You said you can't love me. For five hundred and forty five days I have loved you and embraced every smile of yours. I am glad that all this while I could see you everyday and talk to you. I express my gratitude in these poor emotions.
With you I fought battles and conquered myself but I could never defeat you. Because I never wished to. A defeat means sorrow, a slave to someone else and of course without your consent. You were meant to rule and I could have never disrespected you, Your Highness. Had you forgotten your smile, I would have died and it would have been a tragic end. My kinsmen would have remembered me and glorified my emotions, left in desuetude. Forgive them, they are innocent. You wish I stay with you till eternity and my friend I can promise nothing less. You know why? I am not done yet. Not yet. A year back it was a kid growing, as notorious as it could be and then it learnt happiness but it could never learn sorrow.

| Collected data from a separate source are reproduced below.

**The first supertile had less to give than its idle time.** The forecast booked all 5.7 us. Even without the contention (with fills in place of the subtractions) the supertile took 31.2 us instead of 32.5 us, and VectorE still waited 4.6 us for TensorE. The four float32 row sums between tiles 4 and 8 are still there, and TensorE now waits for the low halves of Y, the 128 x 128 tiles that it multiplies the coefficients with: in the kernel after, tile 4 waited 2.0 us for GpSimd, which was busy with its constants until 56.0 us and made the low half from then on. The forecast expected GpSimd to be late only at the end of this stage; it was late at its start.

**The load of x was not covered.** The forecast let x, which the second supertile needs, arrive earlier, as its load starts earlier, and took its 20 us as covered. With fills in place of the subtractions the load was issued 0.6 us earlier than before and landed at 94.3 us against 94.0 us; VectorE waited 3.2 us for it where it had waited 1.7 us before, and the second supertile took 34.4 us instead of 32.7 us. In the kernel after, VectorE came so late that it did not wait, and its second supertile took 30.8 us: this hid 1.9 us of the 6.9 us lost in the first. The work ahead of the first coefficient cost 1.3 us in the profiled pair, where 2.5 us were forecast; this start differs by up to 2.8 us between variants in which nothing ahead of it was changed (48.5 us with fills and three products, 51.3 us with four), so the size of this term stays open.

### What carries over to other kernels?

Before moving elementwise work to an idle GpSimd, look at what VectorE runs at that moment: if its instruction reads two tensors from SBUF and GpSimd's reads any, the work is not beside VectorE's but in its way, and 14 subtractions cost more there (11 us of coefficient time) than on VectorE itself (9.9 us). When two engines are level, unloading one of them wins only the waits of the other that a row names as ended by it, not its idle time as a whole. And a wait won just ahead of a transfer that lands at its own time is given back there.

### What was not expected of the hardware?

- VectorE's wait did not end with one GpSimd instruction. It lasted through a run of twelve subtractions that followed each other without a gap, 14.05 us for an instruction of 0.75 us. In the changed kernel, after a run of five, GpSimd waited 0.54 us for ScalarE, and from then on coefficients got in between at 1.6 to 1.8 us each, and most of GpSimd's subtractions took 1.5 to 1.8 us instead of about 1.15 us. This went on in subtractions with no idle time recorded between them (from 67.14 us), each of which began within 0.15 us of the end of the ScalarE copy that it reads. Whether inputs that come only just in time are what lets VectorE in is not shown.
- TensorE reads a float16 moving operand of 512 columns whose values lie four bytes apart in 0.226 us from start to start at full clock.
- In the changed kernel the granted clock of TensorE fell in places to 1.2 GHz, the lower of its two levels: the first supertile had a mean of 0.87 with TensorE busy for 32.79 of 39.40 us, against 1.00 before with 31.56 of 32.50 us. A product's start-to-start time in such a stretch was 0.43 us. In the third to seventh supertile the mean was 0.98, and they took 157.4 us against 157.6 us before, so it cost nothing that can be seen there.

There was a point where it knew suicide too but it could never learn to murder because it could not become selfish. And today, he is a big guy, expert of its own business and it fears no one. When there is no fear, there is no death. But someday, the inevitable would happen and it would die, in honour. That day, there would not be any word spoken and the silence shall serenade to every night that I see.
They say, time heals all wounds and this love is still too young and courageous to afford a wound. Time, a joke of all times. By the way, I love mutton gurda fry!